El comienzo del nuevo curso se suele asociar de ordinario con la actividad escolar. Los primeros días de septiembre nos sorprenden agradablemente con una presencia inusitada de jóvenes en las aceras, parques y jardines, mientras se vacían las piscinas, lugares de playa y los pueblos de los abuelos, donde todavía se conserva la casa familiar. La ciudad se llena de voces agudas de niños y niñas que con sus mochilas llenas a rebosar de nuevos libros, estuches, pinturas y objetivos académicos se dirigen a los colegios. Los patios, silenciosos durante el verano, de repente expresan una actividad envidiable para los que hemos acumulado un número preocupante de años.
Ahora bien, hay otras instituciones que de forma algo menos ruidosa, también comienzan un nuevo curso. Son las que interrumpieron su actividad ordinaria a finales del mes de julio. Algunas lo hicieron en junio. Me refiero a los gobiernos, parlamentos, partidos políticos. Observo que están vinculadas con actividades públicas. Las privadas, no suelen cesar su actividad en el verano.
Estas instituciones públicas, quizá celosas del bullir asociado al comienzo del curso escolar, durante estas fechas del final del verano tratan de llamar la atención de los ciudadanos. Recurren a recursos diversos: la celebración de ceremonias, reuniones singulares de sus miembros, ruedas de prensa, comunicados, mítines, publicidad de proyectos e ideas. Mucha propaganda. Ruido y solo ruido, a veces incluso molesto, ahormado con palabras huecas fáciles de olvidar, a las que el ciudadano presta escasa atención.
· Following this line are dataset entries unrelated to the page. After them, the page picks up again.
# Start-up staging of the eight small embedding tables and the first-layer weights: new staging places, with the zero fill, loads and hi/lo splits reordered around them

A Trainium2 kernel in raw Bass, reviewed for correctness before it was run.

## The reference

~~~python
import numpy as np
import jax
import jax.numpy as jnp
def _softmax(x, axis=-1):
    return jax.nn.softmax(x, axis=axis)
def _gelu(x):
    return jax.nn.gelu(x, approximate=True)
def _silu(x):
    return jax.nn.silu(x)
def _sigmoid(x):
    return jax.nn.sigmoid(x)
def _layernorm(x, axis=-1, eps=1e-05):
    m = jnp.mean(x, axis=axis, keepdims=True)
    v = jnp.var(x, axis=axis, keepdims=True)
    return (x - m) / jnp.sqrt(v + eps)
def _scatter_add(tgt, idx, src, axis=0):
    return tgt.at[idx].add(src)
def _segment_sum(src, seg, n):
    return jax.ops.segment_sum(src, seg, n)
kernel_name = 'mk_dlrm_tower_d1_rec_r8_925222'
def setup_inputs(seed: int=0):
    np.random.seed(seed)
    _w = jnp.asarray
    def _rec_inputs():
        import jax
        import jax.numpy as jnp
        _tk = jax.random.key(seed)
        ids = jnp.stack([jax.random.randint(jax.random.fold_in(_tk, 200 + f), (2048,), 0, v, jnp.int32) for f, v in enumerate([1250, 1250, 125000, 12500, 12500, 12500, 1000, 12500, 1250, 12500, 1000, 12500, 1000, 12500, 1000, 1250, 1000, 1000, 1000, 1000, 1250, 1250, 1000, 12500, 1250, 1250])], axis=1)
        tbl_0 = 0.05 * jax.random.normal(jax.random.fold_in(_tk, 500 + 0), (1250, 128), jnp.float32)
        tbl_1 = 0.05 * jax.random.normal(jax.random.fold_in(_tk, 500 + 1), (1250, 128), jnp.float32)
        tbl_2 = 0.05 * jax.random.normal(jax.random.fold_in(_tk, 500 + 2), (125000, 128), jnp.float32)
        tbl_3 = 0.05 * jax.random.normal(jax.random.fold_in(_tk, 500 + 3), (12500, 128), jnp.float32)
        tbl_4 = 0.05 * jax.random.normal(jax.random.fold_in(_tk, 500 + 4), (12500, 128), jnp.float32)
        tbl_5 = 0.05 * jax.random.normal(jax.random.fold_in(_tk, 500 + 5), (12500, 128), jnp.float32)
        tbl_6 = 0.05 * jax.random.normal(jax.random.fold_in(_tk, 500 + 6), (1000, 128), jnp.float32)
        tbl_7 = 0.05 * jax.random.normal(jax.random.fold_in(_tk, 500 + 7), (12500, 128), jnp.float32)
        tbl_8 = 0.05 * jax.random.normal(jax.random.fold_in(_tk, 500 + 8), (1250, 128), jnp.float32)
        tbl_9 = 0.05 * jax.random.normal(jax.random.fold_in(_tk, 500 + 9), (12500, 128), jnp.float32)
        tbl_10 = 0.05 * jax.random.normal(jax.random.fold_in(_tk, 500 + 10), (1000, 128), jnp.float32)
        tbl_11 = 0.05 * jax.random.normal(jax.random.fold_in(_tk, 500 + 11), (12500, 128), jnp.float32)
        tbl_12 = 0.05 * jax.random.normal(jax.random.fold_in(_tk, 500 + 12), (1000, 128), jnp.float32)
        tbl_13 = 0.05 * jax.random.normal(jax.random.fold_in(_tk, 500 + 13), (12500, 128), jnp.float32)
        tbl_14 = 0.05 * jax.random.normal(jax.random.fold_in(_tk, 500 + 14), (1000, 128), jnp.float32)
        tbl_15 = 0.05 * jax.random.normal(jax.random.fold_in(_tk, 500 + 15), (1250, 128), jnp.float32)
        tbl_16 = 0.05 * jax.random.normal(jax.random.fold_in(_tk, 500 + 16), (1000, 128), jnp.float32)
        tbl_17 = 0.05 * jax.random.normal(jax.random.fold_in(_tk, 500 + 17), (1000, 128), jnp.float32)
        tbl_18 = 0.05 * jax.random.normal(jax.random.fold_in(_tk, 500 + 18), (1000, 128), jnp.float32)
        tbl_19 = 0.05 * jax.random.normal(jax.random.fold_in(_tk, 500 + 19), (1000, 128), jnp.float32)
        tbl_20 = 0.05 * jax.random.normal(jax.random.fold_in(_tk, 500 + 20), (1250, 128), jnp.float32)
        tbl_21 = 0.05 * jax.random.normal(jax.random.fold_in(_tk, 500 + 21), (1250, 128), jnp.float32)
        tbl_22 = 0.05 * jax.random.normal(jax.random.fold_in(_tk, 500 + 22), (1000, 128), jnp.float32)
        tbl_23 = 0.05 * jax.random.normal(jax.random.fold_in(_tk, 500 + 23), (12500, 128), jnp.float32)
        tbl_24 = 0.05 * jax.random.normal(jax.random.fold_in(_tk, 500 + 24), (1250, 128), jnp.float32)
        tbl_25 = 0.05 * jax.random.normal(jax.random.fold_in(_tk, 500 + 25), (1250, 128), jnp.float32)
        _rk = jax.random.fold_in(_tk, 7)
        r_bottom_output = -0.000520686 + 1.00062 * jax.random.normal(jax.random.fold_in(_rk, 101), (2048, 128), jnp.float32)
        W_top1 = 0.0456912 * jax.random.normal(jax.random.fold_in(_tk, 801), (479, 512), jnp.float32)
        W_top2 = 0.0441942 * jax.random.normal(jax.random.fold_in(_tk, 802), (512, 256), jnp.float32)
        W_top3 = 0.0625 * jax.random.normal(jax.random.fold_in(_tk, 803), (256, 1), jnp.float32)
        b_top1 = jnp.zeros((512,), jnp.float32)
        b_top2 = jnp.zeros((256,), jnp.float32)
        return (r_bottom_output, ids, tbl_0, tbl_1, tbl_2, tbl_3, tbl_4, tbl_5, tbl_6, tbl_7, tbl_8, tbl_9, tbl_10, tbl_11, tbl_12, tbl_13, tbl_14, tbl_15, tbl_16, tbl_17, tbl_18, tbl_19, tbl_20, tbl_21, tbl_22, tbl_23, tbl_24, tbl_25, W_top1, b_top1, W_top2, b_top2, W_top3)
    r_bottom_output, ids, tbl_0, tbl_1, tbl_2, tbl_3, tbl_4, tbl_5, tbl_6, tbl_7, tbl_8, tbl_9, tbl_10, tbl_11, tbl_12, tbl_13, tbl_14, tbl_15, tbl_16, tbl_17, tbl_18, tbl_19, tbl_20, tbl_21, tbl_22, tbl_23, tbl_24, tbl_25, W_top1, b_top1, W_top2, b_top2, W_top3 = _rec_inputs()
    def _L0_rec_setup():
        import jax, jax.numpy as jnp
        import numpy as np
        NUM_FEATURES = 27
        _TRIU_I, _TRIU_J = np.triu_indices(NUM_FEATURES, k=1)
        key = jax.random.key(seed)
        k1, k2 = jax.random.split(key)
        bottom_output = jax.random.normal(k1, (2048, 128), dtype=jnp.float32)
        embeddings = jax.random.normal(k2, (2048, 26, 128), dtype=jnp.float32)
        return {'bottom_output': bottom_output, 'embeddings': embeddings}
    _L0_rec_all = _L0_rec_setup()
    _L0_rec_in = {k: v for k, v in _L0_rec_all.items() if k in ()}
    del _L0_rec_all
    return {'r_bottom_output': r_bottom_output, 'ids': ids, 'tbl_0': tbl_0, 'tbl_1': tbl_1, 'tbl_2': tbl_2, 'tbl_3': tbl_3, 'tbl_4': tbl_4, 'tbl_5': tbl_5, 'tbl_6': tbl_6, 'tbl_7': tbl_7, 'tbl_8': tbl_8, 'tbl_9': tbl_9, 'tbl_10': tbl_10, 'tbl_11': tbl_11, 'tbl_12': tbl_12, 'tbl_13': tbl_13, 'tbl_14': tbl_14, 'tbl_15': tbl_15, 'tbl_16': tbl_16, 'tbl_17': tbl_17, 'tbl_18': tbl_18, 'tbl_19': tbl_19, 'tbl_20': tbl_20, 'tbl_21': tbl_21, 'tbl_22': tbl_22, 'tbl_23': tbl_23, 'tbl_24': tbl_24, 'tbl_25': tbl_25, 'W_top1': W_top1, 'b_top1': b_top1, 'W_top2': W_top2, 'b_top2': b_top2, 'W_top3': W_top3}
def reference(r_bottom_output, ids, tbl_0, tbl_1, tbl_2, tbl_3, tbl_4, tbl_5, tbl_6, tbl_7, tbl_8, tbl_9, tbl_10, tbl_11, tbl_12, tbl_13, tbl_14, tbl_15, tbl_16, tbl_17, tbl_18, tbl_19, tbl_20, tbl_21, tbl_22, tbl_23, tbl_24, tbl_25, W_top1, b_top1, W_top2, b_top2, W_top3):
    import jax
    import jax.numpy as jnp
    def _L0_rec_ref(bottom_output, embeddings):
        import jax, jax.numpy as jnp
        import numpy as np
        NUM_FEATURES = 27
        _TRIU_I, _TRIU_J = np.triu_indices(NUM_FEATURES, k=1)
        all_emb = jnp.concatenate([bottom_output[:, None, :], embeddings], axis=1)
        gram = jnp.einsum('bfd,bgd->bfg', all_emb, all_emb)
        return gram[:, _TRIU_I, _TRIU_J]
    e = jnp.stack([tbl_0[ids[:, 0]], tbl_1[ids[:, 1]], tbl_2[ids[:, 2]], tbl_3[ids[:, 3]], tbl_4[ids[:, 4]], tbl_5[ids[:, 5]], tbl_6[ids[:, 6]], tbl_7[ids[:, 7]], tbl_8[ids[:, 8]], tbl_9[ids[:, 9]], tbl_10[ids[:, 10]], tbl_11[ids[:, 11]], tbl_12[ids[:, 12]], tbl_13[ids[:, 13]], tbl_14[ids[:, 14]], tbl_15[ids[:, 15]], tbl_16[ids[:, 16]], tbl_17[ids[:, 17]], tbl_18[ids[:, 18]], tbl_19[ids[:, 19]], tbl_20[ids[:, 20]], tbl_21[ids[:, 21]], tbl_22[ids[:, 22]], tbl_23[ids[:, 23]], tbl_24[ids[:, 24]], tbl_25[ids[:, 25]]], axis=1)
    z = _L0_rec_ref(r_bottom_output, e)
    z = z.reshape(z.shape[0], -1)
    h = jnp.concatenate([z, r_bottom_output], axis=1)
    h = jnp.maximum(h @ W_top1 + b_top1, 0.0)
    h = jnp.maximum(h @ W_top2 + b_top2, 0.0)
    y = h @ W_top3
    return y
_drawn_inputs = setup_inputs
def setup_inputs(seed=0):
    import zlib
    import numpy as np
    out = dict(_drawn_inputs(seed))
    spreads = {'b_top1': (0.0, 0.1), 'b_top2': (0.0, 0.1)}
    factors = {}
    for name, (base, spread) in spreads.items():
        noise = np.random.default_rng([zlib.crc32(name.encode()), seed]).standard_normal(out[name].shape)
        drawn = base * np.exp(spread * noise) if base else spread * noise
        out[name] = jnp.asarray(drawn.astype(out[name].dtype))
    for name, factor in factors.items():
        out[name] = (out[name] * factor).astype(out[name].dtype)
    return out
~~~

Suspendieron su actividad con discreción buscada, evitando presentar los resultados conseguidos durante el curso periclitado, olvidando lo que es propio de todo curso, en especial del escolar. Sin la presentación de resultados no tiene sentido comenzar un nuevo ciclo. Parecería estar atrapado en un bucle sin salida. Se acaba un curso y comienza otro sin más motivo que el paso del verano. Sin embargo, estas instituciones se afanan en hacerlo anunciándolo con toda vistosidad.
El aviso de un nuevo curso brinda una magnífica oportunidad para que los ciudadanos señalen los deberes que estas instituciones deberían entregar realizados al final del curso. Así, el ciclo quedaría cerrado con criterio para dar sentido al nuevo.
Es por esto que me voy a permitir señalar algunos deberes básicos, genéricos y elementales de toda acción política, por si los responsables de estas instituciones tienen a bien escucharlos para presentarlos cumplidos al final del curso.
El Presidente del Gobierno y sus ministros deberían abandonar el oportunismo político, la política de imagen, la boutade en los discursos, el cortoplacismo manifestados hasta el momento. Tendrían que buscar con afán la coherencia en sus actitudes, dichos y acciones y abandonar la incongruencia que los ha guiado hasta ahora. Deberían tomar conciencia plena de sus responsabilidades para analizar con rigor los problemas de los españoles, hacer diagnósticos certeros para definir con claridad y solidez los proyectos, programas y acciones precisas acomodadas al interés general, lejos del partidista y electoral que iluminan las decisiones tomadas. Debería reconocerse como Presidente del Gobierno de todos los españoles a cuyo interés se debe y no solo al del PSOE, al de sus órganos de partido o de sus socios políticos.
El Parlamento se debería centrar en lo suyo: legislar y controlar al gobierno. Su objetivo sería conseguir los mayores consensos políticos para construir leyes estables, cuya vigencia no dependiera del albur de apoyos efímeros, coyunturales, populistas o de intereses secesionistas inconfesables. No debería destruir la legislación de los parlamentos anteriores, sino buscar su mejoramiento y acomodación a las necesidades sociales. Sus inoperantes comisiones de investigación, se tendrían que limitar a cuestiones estrictamente políticas.
Los partidos deberían aprender que no sirven a sus intereses electorales, sino al de los ciudadanos. Todos representan nuestros intereses, no sólo el de sus votantes o el de sus regiones. Sus estrategias políticas deberían trascender los despachos de sus dirigentes, sobre todo el del responsable de estrategia electoral.
Los nacionalistas deberían dejar de mirarse el ombligo y, en un alarde de honestidad intelectual, ojear por encima de los límites de los territorios en los que operan para descubrir que también hay vida al otro lado. Aceptar que los rasgos que distinguen y dan personalidad a las poblaciones a las que pretenden aislar, son de menor contenido e importancia que aquellos que les cohesionan internamente y les unen con las del otro lado de la frontera.